When Sue arrived a few minutes later, her eyes immediately went to Tara's desk. There was Tara, but no sign of the note. Bypassing the coffee machine, Sue stopped at her friend's workstation, and Tara looked up. "Good morning," she said.

"Morning," Tara said brightly. "Thank you for your note," she added in sign. "But you don't have to do anything for me. It was a birthday gift."

"My birthday isn't until May," Sue protested. "At least let me buy you lunch one day this week."

An hour away from the office with Sue? "Deal," Tara agreed with an easy smile.

Just then, Jack strode into the room, holding up a manila folder. "Morning, folks. We've got a lead on Jessica Leakey's disappearance, and it's a good one."

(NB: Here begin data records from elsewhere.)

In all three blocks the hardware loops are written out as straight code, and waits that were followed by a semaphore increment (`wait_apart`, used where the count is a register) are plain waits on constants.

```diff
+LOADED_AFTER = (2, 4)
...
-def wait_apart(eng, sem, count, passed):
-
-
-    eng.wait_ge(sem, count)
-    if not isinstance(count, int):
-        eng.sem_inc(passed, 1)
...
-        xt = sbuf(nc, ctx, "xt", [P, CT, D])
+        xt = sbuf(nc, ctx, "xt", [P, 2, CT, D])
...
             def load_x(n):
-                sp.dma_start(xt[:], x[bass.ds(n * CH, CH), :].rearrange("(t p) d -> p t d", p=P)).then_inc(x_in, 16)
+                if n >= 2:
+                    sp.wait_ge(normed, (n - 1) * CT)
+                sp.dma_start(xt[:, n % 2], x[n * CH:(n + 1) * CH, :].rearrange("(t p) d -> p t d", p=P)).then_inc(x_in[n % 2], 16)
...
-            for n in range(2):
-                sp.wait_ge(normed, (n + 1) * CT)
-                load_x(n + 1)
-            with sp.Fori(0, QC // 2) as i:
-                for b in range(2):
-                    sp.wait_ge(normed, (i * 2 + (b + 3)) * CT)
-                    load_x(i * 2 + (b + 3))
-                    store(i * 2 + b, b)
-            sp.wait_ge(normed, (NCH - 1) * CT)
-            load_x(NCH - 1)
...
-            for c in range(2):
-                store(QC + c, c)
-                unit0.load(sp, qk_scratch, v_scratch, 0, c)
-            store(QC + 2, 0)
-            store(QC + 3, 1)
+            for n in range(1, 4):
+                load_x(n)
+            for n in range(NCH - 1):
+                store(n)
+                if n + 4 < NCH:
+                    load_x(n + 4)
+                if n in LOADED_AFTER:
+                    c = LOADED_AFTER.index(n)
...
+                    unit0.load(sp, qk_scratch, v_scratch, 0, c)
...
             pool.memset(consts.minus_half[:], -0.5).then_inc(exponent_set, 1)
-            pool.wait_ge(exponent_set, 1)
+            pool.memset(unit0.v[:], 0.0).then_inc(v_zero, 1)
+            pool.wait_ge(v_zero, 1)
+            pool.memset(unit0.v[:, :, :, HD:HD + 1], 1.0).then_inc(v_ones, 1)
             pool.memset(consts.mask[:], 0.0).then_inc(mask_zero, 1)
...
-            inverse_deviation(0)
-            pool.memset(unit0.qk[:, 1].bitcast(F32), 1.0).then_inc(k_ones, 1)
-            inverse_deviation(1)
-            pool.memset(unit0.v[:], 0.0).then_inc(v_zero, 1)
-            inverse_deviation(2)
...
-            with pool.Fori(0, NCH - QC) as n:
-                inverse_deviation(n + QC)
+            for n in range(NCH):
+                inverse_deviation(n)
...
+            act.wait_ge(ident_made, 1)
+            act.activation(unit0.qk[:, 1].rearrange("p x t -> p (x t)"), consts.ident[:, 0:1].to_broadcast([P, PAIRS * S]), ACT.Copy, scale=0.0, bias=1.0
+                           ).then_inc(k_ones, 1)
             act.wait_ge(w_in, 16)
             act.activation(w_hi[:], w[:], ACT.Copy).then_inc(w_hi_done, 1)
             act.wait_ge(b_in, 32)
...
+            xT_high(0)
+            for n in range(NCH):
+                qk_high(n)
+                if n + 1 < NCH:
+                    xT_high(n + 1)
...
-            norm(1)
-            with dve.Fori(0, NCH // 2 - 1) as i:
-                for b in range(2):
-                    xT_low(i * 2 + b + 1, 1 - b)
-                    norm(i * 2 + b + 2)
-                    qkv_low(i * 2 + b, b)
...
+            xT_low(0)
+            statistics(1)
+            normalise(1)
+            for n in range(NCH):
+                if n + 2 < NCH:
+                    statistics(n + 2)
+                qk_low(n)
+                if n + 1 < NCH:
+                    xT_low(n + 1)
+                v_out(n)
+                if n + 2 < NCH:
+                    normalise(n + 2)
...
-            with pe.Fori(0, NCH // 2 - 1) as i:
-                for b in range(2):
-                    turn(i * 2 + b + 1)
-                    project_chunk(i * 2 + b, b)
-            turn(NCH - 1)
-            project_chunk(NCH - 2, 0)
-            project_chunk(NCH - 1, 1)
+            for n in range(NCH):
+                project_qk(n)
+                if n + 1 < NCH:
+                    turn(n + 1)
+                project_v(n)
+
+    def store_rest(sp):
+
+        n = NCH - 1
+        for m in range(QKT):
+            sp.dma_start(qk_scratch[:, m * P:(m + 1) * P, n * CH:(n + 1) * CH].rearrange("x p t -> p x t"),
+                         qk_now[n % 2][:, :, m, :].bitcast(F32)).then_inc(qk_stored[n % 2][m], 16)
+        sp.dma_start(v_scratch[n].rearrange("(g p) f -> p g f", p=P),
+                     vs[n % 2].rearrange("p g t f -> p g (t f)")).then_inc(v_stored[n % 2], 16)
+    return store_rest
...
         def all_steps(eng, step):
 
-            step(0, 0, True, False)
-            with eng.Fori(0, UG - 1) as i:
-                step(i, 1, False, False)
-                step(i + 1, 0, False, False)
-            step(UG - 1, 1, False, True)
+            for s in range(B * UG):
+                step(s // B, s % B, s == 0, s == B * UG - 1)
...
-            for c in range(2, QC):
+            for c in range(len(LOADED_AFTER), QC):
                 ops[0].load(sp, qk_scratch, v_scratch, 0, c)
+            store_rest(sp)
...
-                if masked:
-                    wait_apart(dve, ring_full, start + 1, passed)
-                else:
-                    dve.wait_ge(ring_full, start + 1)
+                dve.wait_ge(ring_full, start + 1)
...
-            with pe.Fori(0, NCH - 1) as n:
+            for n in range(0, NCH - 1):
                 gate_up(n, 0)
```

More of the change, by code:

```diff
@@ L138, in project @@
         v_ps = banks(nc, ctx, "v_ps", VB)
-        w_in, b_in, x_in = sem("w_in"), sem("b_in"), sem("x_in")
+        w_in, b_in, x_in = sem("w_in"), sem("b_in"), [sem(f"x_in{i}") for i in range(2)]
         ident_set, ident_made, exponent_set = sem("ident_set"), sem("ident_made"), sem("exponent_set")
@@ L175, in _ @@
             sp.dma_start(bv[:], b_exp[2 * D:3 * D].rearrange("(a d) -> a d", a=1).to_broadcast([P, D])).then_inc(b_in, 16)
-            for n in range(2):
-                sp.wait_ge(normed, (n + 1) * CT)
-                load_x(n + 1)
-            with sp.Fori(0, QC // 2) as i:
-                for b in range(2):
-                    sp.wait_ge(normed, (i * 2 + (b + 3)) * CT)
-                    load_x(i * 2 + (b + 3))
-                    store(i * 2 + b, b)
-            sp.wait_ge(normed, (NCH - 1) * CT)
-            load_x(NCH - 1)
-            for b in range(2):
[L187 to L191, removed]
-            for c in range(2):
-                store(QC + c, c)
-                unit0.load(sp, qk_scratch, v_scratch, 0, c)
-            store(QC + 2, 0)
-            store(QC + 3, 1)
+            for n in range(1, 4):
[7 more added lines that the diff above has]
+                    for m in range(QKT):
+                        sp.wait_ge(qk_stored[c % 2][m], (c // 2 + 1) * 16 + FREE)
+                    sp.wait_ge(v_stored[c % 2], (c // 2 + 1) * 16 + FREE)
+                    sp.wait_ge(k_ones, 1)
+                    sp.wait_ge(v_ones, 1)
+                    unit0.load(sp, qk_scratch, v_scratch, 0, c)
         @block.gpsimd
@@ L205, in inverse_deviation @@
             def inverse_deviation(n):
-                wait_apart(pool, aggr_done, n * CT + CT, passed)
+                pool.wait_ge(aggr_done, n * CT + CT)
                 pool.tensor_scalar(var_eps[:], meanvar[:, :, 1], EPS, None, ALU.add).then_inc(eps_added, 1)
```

Tara smiled up at Sue, imitating Jack good-naturedly. " 'Okay, hamsters, back on your wheels.' " Sue tilted her head in inquiry, and Tara just shrugged, waving it off. "Trying to be funny," she explained. "Never mind. Lunch tomorrow?"

"It's a date." Sue's bright smile slipped half a notch as she watched Tara's face closely. She knew that just because Tara was gay didn't mean her blonde colleague was interested in her. There was no way Sue would risk telling Tara how she felt unless she knew her friend felt the same way. She'd been down that road before, and it had always ended badly.

"A date." I wish it were, Tara thought. You have no idea.